Après référendum du 1er octobre sur l’indépendance de la Catalogne, faut-il s’attendre à un effet de contagion en Europe ? Les spécialistes Barbara Loyer et Vincent Laborderie livrent quelques éléments de réponse.
Après un premier référendum illégal en 2014, la Catalogne a organisé un nouveau vote d’autodétermination le 1er octobre 2017 malgré la farouche opposition de Madrid. Le gouvernement de la région autonome espagnole revendique plus de 90 % de oui (pour 40 % de participation), de quoi faire pâlir d’envie les autres mouvements indépendantistes européens.
Pour Barbara Loyer, professeur à l’Institut français de géopolitique de l’université Paris 8, « le potentiel de déstabilisation [dans le reste de l’Europe] est très grand ». Elle estime que les images de violences entourant le scrutin catalan sont particulièrement dangereuses : « Cela ouvre le débat sur la question de la démocratie, on réduit les incidents à un affrontement du peuple face à l’État et la police. C’est du pain béni pour le régionalisme en Europe ». Et pourtant, souligne Barbara Loyer, même si l’Espagne est l’un des pays les plus décentralisés du continent, elle n’est pas parvenue « à changer le rapport au nationalisme ».

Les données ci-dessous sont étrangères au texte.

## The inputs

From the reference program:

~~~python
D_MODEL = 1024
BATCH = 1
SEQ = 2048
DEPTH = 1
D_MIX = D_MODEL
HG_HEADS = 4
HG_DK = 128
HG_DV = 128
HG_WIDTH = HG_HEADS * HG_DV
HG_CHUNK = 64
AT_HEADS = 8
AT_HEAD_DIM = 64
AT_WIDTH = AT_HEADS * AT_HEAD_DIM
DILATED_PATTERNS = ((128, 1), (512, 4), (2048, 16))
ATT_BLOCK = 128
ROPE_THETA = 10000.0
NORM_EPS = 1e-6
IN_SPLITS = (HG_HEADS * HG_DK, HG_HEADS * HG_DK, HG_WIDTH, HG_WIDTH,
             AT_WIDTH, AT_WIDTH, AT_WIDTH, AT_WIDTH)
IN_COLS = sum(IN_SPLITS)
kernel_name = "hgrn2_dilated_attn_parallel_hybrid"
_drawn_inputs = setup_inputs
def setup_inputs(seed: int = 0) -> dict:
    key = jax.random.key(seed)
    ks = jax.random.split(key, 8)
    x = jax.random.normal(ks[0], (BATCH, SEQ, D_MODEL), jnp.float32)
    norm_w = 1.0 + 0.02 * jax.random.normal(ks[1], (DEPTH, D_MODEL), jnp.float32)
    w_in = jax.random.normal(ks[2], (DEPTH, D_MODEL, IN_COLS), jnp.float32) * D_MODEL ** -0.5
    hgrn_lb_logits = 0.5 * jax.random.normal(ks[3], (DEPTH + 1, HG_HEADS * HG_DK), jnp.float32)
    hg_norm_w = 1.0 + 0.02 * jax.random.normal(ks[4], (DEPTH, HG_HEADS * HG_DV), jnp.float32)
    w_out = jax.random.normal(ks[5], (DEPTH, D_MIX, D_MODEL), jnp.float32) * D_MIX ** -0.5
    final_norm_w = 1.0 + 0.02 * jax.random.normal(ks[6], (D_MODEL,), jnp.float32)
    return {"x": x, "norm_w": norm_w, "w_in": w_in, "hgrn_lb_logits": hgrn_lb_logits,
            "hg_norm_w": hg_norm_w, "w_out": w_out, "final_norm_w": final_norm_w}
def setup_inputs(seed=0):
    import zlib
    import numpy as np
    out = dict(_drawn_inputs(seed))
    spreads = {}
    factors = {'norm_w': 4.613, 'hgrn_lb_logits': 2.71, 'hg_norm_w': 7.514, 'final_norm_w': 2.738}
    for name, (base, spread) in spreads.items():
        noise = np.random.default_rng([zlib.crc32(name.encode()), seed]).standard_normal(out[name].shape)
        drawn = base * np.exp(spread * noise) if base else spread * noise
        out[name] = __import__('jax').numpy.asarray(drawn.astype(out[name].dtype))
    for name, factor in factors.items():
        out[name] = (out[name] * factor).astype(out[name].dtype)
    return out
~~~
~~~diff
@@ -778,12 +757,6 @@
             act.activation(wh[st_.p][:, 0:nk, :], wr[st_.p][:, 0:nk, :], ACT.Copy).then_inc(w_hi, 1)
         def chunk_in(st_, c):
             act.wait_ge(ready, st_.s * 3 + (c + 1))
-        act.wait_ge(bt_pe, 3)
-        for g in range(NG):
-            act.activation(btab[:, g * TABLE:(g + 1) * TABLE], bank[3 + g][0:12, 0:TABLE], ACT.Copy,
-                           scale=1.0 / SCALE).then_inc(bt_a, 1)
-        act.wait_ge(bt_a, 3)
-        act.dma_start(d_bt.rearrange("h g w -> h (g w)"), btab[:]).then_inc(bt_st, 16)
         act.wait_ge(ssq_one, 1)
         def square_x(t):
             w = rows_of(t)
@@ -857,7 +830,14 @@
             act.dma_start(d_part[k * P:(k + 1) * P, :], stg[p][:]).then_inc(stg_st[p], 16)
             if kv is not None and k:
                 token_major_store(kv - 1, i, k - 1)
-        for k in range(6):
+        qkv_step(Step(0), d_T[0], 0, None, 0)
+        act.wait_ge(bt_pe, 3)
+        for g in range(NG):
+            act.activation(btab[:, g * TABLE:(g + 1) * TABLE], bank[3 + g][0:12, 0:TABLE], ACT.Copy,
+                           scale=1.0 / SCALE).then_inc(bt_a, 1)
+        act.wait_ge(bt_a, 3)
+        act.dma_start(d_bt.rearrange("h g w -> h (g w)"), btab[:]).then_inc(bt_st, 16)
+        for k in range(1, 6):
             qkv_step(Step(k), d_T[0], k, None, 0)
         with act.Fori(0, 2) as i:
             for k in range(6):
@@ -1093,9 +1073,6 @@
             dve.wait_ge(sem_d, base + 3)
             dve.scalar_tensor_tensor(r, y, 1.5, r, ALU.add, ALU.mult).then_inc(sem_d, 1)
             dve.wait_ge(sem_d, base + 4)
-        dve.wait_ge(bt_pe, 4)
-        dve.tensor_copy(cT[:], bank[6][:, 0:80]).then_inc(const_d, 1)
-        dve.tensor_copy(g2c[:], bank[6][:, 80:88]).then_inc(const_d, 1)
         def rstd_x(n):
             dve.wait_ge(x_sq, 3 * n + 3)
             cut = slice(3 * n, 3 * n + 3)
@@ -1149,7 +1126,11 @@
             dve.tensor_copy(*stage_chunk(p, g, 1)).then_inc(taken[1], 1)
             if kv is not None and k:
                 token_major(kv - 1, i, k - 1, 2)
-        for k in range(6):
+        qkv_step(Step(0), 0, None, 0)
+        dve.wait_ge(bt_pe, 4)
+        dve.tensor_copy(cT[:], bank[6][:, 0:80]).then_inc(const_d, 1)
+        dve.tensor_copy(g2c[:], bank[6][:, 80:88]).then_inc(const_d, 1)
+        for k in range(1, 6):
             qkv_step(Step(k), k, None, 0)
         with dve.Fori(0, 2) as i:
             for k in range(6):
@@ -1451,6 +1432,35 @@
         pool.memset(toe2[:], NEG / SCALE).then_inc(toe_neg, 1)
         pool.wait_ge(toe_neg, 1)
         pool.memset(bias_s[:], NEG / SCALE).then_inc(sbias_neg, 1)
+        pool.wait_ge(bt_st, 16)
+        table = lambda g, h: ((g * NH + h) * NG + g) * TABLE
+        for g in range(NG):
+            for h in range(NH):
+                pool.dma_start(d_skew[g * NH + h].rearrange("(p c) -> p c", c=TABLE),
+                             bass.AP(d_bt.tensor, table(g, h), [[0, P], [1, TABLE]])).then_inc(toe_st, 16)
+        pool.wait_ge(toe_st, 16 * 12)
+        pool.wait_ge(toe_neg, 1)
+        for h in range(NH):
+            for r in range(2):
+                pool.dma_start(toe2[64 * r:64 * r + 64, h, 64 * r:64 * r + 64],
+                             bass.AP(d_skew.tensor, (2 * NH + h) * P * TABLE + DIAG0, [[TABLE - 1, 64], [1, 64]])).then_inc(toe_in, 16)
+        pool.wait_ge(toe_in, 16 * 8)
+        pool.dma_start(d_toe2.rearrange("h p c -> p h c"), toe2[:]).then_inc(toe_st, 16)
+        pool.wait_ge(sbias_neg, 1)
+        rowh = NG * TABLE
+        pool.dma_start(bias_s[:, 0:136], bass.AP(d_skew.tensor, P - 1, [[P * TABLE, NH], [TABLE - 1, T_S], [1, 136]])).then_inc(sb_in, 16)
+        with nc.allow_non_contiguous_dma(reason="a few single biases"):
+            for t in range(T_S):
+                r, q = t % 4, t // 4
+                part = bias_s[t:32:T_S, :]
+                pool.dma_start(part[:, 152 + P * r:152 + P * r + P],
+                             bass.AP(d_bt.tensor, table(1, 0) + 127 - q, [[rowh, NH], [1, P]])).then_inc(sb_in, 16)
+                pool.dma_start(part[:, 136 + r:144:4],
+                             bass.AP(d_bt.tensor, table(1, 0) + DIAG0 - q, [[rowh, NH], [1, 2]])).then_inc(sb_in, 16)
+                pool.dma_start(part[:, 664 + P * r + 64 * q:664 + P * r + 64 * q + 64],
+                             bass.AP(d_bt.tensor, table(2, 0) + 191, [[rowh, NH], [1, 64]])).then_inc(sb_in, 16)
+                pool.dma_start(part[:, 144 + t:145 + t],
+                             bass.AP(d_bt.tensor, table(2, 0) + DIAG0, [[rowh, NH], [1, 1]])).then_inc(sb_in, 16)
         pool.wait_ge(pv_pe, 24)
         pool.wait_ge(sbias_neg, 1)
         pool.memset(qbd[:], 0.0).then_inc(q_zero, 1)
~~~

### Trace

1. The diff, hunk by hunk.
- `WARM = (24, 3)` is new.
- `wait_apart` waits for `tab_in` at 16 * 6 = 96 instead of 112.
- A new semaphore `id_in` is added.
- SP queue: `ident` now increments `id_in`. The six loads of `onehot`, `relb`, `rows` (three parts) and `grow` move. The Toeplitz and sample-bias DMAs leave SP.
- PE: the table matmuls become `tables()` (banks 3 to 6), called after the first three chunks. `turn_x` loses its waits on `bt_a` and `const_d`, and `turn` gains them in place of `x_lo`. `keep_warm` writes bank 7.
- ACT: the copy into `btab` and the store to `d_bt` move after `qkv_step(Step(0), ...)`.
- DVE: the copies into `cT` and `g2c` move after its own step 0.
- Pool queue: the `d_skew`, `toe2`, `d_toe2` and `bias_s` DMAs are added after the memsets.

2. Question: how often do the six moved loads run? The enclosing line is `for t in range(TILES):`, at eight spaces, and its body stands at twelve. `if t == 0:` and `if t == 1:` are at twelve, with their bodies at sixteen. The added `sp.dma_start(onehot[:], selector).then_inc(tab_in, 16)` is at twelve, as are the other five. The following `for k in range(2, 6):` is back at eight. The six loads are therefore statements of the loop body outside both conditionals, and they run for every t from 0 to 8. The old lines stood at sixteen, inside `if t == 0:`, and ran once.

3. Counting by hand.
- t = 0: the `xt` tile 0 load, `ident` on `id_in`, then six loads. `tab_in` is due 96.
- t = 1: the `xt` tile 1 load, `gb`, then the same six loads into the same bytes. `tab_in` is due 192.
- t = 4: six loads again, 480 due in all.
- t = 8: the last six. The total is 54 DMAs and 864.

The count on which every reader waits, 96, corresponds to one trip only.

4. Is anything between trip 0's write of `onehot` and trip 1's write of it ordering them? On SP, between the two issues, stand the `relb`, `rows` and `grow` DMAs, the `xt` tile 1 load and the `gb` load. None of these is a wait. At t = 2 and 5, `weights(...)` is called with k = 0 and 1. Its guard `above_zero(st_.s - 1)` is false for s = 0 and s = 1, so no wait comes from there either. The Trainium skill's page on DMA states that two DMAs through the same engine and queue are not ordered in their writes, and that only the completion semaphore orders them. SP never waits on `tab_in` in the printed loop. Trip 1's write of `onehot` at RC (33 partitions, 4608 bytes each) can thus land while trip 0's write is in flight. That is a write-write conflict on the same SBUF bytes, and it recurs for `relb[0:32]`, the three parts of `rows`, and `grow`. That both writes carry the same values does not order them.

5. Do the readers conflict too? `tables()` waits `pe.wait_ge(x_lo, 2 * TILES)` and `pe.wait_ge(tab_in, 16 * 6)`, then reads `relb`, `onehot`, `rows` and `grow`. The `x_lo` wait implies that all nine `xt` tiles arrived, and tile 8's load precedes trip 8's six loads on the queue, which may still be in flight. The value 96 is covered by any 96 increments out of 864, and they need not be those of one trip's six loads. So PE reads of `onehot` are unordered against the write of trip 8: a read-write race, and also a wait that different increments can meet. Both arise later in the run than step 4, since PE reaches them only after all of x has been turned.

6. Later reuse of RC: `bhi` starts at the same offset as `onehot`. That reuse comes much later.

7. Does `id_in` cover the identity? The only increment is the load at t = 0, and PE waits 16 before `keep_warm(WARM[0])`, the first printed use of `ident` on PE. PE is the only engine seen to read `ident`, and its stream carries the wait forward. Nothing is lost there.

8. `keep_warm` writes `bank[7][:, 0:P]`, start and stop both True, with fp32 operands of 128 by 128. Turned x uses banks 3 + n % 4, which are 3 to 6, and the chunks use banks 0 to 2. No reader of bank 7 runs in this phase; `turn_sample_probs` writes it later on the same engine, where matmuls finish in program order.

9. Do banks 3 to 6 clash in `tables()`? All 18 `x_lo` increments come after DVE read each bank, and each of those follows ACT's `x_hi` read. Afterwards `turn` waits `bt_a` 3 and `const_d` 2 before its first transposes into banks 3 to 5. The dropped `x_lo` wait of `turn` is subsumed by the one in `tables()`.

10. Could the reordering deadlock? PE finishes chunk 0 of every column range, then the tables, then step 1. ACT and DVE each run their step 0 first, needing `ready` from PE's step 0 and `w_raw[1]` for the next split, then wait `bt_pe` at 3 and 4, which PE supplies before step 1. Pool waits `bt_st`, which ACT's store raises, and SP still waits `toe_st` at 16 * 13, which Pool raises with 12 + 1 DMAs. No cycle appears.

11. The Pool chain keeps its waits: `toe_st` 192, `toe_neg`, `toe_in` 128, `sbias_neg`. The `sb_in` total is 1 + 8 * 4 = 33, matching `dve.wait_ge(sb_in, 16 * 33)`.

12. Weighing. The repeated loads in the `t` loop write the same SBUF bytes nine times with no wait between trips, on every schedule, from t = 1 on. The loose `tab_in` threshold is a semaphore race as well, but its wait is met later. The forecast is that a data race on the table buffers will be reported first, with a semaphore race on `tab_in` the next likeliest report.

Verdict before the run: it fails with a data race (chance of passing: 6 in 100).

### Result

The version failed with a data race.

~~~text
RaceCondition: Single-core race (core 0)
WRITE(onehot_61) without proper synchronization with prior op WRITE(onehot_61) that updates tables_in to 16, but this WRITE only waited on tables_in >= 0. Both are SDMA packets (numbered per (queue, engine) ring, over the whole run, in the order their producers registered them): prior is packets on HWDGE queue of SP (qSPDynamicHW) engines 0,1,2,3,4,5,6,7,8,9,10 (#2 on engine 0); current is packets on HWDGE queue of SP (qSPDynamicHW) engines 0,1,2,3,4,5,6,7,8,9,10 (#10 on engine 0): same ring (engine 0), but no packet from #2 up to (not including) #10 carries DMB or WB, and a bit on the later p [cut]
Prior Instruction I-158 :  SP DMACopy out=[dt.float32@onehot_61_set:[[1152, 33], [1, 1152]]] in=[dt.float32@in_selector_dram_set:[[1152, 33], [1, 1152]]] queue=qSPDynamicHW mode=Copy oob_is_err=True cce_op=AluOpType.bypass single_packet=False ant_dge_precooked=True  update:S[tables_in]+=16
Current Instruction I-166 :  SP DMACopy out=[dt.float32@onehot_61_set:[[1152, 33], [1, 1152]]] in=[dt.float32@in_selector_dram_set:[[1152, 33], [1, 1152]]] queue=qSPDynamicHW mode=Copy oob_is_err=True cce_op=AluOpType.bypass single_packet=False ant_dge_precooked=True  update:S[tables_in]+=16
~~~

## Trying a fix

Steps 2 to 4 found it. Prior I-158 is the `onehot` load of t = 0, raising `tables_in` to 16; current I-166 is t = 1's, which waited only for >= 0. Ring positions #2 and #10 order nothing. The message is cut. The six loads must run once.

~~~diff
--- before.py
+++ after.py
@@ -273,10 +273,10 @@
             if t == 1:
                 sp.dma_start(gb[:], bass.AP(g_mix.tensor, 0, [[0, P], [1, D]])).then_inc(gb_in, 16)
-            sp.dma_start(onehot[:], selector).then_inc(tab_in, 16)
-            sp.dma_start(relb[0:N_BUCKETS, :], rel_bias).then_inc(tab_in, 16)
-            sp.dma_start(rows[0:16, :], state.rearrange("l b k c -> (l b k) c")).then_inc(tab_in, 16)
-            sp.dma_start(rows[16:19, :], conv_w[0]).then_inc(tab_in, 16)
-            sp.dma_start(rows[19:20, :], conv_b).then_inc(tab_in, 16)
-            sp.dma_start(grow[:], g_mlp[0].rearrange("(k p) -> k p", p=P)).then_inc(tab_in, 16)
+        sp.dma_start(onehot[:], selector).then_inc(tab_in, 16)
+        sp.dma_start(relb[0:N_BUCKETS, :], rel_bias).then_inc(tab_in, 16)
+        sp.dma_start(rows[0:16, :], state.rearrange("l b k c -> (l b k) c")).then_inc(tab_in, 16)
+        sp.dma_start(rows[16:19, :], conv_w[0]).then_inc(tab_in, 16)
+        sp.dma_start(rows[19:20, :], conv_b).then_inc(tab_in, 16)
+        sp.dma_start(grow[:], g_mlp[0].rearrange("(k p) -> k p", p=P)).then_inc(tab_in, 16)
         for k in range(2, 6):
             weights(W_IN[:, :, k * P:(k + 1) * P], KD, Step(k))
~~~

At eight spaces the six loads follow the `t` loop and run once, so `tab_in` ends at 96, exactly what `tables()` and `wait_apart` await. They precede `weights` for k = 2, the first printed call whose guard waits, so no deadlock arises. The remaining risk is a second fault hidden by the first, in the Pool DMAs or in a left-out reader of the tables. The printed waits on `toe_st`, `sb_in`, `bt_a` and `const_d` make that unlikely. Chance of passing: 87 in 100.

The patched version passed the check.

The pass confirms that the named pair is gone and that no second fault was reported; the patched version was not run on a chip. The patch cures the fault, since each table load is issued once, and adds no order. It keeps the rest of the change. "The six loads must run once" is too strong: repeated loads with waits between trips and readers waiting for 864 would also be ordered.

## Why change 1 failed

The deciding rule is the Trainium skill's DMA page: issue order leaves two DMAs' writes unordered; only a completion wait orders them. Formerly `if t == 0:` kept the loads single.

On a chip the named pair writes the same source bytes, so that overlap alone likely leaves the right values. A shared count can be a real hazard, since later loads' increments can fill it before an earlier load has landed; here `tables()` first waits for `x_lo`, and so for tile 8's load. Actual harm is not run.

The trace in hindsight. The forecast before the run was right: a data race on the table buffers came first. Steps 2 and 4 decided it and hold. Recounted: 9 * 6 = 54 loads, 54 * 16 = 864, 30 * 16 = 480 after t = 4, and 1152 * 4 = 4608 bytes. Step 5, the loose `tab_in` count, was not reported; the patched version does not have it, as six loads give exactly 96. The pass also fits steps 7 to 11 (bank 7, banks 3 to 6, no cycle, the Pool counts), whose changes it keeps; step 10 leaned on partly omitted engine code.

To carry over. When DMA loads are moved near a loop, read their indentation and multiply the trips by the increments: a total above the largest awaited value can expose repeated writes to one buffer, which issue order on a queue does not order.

À l’inverse, Vincent Laborderie, maître de conférences à l’Université catholique de Louvain, en Belgique, pointe des contextes historiques et culturels bien trop différents en Europe « pour qu’il y ait un retentissement ». « La répression policière peut peut-être inciter les Catalans qui étaient indécis à défendre le peuple, mais le scrutin entaché de violences risque surtout de décourager » les séparatistes ailleurs en Europe, selon lui.
Basques, Écossais, Flamands… tour d’horizon des indépendantistes qui pourraient – ou pas – s’inspirer du référendum catalan.
PAYS BASQUE
Après le référendum catalan, les regards se tournent naturellement vers l’autre poche séparatiste d’Espagne : le Pays basque. Cette région autonome au statut particulier dispose depuis la fin des années 1970 de compétences élargies. Si durant des décennies sa lutte pour l’indépendance a été incarnée par les combats menés par le mouvement séparatiste et terroriste ETA, celui-ci a déposé les armes depuis le printemps 2017.
D’après Barbara Loyer et Vincent Laborderie, la contagion est donc peu probable. « Ils ont déjà plus d’autonomie que la Catalogne, et notamment l’autonomie fiscale longtemps demandée par Barcelone », explique Vincent Laborderie qui ajoute que pour l’heure le Pays basque cherche plutôt “à panser les plaies de la guerre civile”.
BALKANS
Ravagés par la guerre civile dans les années 1990, la situation dans les pays de l’ex-Yougoslavie demeure tendue. « On peut imaginer que la province autonome de la Voïvodine en Serbie veuille réclamer davantage. Il y a la Bosnie également où la partie serbe pourrait aussi faire un référendum. La différence avec l’Espagne, c’est que les policiers ne pourraient pas s’interposer car ils n’en ont pas les moyens”, note Vincent Laborderie.
FLANDRE
Région néerlandophone de la Belgique, la Flandre possède un important mouvement nationaliste. Cette région dispose déjà de son propre Parlement où les nationalistes détiennent une cinquantaine de sièges sur un total de 124.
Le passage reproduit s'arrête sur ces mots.